Press Release Summary:
In written comments filed with U.S. Department of Energy (DOE), NEMA emphasized support for federal energy conservation standards and efforts by U.S. Customs and Border Protection (CBP) to prevent noncompliant products from entering USA. NEMA also expressed concern about DOE's strategy regarding noncompliant products and recommended government agencies better utilize available data to protect consumers from illegal imports – "noncompliant products that have never been declared."
Original Press Release:
NEMA Says DOE Efforts on Border Enforcement Fall Short
Electrical manufacturers urge federal agencies to enforce energy conservation standards for imported products
ROSSLYN, Va.—In written comments filed with the U.S. Department of Energy (DOE), the National Electrical Manufacturers Association (NEMA) emphasized its support for federal energy conservation standards and efforts by U.S. Customs and Border Protection (CBP) to prevent noncompliant products from entering the country. However, NEMA expressed concern about the DOE’s strategy regarding noncompliant products and recommends that government agencies better utilize available data to protect consumers from illegal imports.
“NEMA welcomes the DOE’s attention to the issue, but the proposal falls well short of accomplishing the goal because the agency is not addressing noncompliant products that have never been declared,” said NEMA President and CEO Kevin J. Cosgriff. “Moreover, why should the DOE impose duplicative paperwork burdens on compliant manufacturers when the agency already has the information on file?”
This isthe second set of comments that NEMA has submitted on this rulemaking, as the DOE reopened the comment period on May 16 for its December 2015 Notice of Proposed Rulemaking. NEMA’s initial set of detailed comments on the proposal were filed in March.
“The DOE appears to be ignoring the issue of interdicting imports of products for which documentation does not yet exist,” explained Cosgriff. “In addition, the DOE has not responded in writing with its views on the viability of a trusted trader approach that NEMA recommends, especially for high-volume importers.

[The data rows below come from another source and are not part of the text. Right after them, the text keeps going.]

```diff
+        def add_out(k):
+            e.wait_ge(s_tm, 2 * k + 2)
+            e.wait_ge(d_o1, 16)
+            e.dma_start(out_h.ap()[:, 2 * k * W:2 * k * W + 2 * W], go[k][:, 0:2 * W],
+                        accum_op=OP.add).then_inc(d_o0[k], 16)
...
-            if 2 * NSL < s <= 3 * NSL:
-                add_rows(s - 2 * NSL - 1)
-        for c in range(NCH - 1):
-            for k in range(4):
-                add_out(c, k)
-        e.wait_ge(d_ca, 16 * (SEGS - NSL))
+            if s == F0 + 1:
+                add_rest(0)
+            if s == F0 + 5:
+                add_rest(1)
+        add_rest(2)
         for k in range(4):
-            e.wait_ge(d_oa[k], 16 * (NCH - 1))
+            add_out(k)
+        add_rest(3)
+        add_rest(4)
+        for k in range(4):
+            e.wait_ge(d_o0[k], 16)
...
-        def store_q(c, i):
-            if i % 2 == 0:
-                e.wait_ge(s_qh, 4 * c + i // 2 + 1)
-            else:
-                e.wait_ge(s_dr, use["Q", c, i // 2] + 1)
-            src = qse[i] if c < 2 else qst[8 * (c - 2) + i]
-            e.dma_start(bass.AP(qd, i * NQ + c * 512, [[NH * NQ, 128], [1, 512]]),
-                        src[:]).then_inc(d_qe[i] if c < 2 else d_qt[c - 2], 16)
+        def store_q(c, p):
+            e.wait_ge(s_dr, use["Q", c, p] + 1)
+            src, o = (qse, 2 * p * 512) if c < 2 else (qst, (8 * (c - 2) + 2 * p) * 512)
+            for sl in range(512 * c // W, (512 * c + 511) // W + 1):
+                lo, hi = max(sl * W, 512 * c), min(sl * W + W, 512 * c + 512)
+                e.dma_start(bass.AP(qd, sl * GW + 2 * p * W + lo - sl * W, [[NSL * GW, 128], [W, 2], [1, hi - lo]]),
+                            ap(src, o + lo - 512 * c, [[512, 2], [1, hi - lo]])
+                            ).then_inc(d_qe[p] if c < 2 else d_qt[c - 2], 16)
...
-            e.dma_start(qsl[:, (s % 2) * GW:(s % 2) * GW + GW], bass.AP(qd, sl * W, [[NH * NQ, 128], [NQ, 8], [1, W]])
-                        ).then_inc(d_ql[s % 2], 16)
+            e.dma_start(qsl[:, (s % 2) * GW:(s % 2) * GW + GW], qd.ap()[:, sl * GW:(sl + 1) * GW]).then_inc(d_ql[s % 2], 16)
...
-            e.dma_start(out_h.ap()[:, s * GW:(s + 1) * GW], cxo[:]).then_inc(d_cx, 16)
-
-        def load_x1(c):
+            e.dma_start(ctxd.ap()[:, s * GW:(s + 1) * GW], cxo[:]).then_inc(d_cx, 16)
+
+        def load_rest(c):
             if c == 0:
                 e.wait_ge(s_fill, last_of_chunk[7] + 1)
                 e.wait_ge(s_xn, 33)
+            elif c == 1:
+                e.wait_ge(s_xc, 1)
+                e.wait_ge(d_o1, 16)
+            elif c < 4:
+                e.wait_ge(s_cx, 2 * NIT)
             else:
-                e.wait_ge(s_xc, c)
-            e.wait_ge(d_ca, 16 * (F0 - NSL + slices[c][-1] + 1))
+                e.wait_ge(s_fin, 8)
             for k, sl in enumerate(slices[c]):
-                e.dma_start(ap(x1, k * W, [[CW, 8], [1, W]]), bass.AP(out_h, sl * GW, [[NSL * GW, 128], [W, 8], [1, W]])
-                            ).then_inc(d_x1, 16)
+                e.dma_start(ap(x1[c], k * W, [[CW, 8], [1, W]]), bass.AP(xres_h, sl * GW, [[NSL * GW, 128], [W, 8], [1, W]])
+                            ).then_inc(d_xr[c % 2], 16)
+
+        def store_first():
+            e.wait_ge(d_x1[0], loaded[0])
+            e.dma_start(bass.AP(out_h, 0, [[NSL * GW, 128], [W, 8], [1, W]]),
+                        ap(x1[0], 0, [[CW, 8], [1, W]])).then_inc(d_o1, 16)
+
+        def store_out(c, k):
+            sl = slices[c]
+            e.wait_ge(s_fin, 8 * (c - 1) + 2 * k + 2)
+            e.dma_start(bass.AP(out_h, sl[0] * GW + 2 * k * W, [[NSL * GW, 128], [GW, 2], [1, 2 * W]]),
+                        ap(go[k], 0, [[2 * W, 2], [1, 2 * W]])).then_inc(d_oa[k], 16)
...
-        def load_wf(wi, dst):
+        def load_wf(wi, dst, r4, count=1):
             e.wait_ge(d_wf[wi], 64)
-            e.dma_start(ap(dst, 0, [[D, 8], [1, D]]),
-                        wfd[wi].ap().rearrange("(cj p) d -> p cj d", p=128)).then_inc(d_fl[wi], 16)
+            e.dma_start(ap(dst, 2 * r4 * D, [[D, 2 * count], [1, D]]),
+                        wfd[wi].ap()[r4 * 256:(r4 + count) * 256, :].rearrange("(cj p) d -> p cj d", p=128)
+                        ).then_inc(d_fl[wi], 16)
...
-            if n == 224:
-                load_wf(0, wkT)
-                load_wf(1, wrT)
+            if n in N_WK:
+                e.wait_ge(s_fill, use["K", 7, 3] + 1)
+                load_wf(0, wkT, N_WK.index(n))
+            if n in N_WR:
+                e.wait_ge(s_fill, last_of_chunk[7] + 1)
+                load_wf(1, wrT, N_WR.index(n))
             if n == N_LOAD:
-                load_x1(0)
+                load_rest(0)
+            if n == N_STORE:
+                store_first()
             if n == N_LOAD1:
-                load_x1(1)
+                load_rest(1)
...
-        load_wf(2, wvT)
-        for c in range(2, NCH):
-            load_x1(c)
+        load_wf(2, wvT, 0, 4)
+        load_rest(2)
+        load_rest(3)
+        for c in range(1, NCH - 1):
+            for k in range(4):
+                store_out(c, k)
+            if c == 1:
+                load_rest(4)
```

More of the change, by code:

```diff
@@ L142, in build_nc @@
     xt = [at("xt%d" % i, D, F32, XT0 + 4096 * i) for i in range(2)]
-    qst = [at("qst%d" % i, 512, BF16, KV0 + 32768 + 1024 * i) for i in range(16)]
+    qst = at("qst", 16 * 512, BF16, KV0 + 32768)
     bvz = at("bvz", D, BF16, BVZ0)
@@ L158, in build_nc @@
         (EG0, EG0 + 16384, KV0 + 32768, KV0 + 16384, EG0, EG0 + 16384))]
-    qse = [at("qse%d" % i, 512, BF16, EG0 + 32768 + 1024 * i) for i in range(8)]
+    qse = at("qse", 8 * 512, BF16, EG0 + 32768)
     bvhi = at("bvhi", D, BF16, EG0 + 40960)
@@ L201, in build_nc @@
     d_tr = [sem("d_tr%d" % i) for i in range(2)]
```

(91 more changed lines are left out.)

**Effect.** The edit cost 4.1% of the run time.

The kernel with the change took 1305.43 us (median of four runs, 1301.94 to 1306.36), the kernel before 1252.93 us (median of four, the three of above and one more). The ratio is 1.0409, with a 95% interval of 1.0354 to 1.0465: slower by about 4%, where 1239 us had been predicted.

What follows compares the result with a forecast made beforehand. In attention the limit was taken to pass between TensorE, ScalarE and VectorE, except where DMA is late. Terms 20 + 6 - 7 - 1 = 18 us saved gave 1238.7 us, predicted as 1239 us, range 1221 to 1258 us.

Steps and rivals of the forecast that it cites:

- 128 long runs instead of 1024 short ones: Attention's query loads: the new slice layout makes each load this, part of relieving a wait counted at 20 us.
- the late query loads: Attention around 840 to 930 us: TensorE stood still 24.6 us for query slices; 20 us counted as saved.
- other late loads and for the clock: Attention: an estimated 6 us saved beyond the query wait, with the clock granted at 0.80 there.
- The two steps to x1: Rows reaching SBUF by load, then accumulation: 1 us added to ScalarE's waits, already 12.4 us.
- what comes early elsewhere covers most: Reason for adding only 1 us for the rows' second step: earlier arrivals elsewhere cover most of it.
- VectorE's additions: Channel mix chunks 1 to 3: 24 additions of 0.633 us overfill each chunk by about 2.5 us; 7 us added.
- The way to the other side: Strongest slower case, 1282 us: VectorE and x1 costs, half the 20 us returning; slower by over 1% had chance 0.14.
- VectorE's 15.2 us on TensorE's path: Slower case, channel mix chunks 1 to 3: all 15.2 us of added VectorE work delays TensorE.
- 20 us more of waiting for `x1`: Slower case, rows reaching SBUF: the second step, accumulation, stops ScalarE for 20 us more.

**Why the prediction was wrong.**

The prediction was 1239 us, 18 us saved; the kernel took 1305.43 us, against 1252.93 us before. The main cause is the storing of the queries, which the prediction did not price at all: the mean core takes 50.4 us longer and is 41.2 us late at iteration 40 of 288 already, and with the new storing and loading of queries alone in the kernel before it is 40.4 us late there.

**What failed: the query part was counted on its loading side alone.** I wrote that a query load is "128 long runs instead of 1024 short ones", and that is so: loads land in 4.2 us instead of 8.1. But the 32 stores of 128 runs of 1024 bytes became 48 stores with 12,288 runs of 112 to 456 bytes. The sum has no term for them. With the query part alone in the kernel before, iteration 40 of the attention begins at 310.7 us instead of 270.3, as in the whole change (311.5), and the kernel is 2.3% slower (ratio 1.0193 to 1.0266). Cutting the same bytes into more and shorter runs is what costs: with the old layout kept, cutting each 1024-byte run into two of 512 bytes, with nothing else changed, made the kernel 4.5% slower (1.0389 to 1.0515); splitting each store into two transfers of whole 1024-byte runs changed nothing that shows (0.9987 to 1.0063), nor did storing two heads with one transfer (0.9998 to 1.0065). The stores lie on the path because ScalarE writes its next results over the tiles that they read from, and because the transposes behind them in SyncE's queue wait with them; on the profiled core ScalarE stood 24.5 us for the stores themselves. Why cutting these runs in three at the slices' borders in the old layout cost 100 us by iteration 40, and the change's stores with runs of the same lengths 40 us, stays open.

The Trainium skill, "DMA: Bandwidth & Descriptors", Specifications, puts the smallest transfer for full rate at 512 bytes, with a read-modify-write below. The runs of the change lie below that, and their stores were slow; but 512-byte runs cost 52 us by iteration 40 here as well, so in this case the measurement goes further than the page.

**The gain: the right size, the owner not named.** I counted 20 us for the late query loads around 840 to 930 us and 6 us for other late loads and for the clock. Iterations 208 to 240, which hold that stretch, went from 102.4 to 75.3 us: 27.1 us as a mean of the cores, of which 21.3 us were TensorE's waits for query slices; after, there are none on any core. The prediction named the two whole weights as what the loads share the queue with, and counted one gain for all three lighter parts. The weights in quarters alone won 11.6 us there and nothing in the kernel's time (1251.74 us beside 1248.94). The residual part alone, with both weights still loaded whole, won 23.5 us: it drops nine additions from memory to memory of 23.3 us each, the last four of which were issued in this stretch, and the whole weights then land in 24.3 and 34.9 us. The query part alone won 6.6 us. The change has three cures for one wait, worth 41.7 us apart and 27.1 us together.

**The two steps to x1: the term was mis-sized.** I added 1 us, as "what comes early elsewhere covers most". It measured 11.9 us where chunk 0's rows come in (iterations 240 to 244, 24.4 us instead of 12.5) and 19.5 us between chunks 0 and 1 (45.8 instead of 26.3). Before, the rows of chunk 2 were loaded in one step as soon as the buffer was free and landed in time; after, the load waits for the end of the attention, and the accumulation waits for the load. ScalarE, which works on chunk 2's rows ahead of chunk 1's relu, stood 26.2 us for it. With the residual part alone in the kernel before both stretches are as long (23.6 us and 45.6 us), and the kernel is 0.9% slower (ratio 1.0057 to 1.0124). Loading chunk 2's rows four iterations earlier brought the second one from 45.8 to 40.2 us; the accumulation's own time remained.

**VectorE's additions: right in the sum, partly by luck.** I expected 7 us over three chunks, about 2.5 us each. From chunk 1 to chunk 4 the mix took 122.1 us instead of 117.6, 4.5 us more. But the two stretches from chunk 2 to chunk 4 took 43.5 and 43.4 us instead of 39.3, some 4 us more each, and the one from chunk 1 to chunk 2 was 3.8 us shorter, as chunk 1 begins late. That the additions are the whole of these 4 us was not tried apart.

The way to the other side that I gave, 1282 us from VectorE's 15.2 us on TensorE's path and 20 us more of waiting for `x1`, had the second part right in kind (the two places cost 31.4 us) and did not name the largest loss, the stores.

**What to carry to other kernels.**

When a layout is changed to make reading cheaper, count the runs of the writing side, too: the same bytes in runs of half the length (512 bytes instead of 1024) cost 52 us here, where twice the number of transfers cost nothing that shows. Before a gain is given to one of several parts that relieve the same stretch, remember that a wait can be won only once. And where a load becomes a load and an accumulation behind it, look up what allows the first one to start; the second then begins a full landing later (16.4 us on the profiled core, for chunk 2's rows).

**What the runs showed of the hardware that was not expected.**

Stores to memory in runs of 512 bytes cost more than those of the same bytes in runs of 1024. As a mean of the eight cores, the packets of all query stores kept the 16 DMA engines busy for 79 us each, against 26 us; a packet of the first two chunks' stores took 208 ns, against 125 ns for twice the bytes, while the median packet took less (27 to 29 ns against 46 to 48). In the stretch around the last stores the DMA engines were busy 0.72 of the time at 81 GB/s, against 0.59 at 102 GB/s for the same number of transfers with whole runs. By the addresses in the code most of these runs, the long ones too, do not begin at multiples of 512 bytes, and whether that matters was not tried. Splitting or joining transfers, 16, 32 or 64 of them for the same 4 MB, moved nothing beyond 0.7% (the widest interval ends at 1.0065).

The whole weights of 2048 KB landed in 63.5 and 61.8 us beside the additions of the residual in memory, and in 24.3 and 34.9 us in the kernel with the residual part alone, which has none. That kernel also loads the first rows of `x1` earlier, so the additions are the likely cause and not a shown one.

Such a program would address regulatory burden concerns for law-abiding manufacturers and importers.”
In its comments, NEMA reiterated its recommendations that the DOE conduct additional meetings with stakeholders and work with industry to set up pilot programs for covered product categories of the highest priority.
The National Electrical Manufacturers Association (NEMA) represents nearly 400 electrical, medical imaging, and radiation therapy manufacturers on the forefront of electrical safety, reliability, resilience, efficiency, and energy security. Our combined industries account for more than 400,000 American jobs and more than 7,000 facilities across the United States. Domestic production exceeds $117 billion per year.